At a new company I have been introduced to a much stricter policy regarding electrical work of any kind. Basically they do not want anyone working on anything 50V or higher while it is energized or we bring in an electrician. My experience has typically been high voltage (220 and up) in one enclosure with mains disconnect or other protection, which then feeds into another enclosure stepped down with a transformer or two to 120VAC and/or 24VDC for control.

Currently designing a control cabinet to house a 120V -> 24VDC power supply which will have a circuit breaker on the input feeding the power supply. The rest of the items will be typical, PLC, I/O, terminal blocks, etc. The question was raised as to whether or not the restriction is too much and I wanted to get some other opinions on the matter. My concern is from a design/build/programming standpoint and then feasibility of troubleshooting in the future.

Other options I could do to circumvent this issue entirely:
Adding in external communications ports so the cabinet would not need to be opened
Adding a second enclosure to house the power supply/circuit breaker and connect the 24V to this cabinet

Both of which add cost that I'm on the fence of is it really necessary. I understand the potential dangers of 120VAC but from my experience if the installation is done properly, it would not be an issue for a qualified person to open the cabinet under power and perform basic testing/programming.

Thoughts?
 
Danger Rangers to the rescue!

You have to feel a little sorry for them. They continually feel like they have to justify their salary. That's a lot of pressure to always be under.

I long for the days of apprenticeships. Instead, we have Danger Rangers.
 
Sounds like a health & safety officer that wants rotating doors on all intersections of roads so no collapses can occur and the health & safety officer is God above anything else (or became God after an accident in the past).
I worked in many 400Vac 3 phase installations and yeah (like many of of) I got my share of touching live 400V......even 690V once...that hurt bad.
I had to do many repairs on installations under voltage but you need to look out very carefully and measure everything with a proper multimeter before touching it.
You could also consider buying VDE style tools, gloves and protection that have 1000V insulation.

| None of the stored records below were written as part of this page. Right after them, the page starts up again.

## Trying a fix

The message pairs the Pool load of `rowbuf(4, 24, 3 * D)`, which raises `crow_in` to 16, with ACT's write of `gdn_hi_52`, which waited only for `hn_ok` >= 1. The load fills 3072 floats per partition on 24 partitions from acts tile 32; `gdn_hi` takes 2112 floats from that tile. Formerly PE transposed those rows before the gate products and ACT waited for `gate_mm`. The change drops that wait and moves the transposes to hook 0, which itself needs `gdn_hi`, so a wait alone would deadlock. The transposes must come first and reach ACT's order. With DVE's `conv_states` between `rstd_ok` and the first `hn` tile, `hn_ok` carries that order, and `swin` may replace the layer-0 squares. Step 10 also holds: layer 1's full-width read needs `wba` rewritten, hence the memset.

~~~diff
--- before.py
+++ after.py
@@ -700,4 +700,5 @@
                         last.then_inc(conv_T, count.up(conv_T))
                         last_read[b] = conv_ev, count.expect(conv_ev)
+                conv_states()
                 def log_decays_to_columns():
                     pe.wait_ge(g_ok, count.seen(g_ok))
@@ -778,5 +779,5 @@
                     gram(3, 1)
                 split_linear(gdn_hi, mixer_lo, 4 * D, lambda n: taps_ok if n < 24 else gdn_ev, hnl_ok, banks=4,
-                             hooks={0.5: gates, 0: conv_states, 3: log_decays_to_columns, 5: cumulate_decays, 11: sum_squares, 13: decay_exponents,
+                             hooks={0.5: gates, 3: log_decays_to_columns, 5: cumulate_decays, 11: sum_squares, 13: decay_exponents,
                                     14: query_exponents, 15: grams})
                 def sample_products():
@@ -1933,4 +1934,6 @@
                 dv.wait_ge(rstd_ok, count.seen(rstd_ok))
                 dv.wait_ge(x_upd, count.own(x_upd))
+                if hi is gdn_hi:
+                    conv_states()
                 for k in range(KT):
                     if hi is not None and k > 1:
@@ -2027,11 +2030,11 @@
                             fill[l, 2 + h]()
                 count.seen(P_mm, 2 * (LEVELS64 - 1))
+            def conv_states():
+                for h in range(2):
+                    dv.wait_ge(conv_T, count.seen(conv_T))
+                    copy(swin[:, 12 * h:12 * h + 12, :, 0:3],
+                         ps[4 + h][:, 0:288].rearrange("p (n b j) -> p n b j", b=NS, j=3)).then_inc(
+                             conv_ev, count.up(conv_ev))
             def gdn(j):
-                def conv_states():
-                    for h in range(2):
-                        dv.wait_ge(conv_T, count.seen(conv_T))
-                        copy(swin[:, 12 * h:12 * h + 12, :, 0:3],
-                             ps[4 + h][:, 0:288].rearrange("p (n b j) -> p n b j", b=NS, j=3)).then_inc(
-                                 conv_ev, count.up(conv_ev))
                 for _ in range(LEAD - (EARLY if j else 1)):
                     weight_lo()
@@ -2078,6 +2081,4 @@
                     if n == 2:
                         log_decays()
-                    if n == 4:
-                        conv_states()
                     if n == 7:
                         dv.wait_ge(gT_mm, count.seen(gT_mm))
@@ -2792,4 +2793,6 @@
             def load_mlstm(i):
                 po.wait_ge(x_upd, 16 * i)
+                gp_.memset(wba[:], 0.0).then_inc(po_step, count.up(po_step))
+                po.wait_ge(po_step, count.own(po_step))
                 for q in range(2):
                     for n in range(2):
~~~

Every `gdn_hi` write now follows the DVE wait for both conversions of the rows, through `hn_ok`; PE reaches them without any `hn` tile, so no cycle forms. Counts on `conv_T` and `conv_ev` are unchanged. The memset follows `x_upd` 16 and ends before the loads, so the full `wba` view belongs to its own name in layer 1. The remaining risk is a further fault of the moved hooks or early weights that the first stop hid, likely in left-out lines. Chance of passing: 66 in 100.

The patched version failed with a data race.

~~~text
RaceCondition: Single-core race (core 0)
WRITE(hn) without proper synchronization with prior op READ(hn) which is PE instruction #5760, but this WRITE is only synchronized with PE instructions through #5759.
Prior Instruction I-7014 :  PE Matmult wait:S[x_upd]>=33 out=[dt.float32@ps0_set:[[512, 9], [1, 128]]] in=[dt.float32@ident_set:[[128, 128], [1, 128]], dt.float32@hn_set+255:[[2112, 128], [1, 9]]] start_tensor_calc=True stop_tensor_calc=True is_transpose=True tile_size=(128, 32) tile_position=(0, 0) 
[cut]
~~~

Another option is putting the <50V control items in a separate compartment that may be opened and the >50V stuff in another one that remains closed when live.

Engineering is about problem solving, not about putting everything to a standstill so nobody gets hurt.
Then we must also start driving max. 30km/h with all cars and motorbikes, to prevent accidents.
 
A perspective from an Ontario Canada electrician and a JHSC member... as well-meaning as locking out the 120 to look at the 24 is, it's a pain in the... and virtually impossible without re-design of panels or flexibility in the safety rule application. I have gained some acceptance from H&S supervisors by adding clear Lexan barriers over the AC wiring. I also work as safe as I can: sleeves rolled down and leather gloves.
I can understand a facility's firm stance on the zero energy/LOTO rules. If I get zapped (or worse) , someone on the management team will be held accountable. It may not seem fair or right, but that's the law.
 
I understand both sides. Trying to come up with solutions to allow easier troubleshooting/programming with out re-designing enclosures is really all I can do, safety is in charge. The lexan plates are a good idea. I'm looking into one currently to just guard the terminals. To me, I think it's a bit much. If you're going to get shocked on a 120V circuit that has finger safe terminals and no other exposed energized parts then you're asking for it at that point.
 
When it comes to health and safety vs tech person...tech person loses
health and safety vs bean counter....bean counter wins

Ask for training courses ...those I week courses that cost $$$ there might be some better movement for you if you want to develop yourself as a controls guy you need to be able to do certain things...must be very frustrating.
 
The nice thing about Rittal panels is that you can order them with the perforated square holes on the sides. In these whole you can put the bolts that center themselves automatically on the screws, they are inside a square housing (don't know the exact word for it). And on these rails you can, very nicely, put a few lexan plates. Make them in separate parts, otherwise the plates get too big. Also put one just over for example the fuses, because that's where you are often working.
When there is something wrong you just have to remove the lexan plate over the fuses.

Or use CE certified switching gear that is already touch-safe, and Rittal PLS rail systems (that can have shielding on them, original from Rittal) for power distribution.

Can you post a picture of the inside of a panel you need to shield, that enables us better to give you good advice.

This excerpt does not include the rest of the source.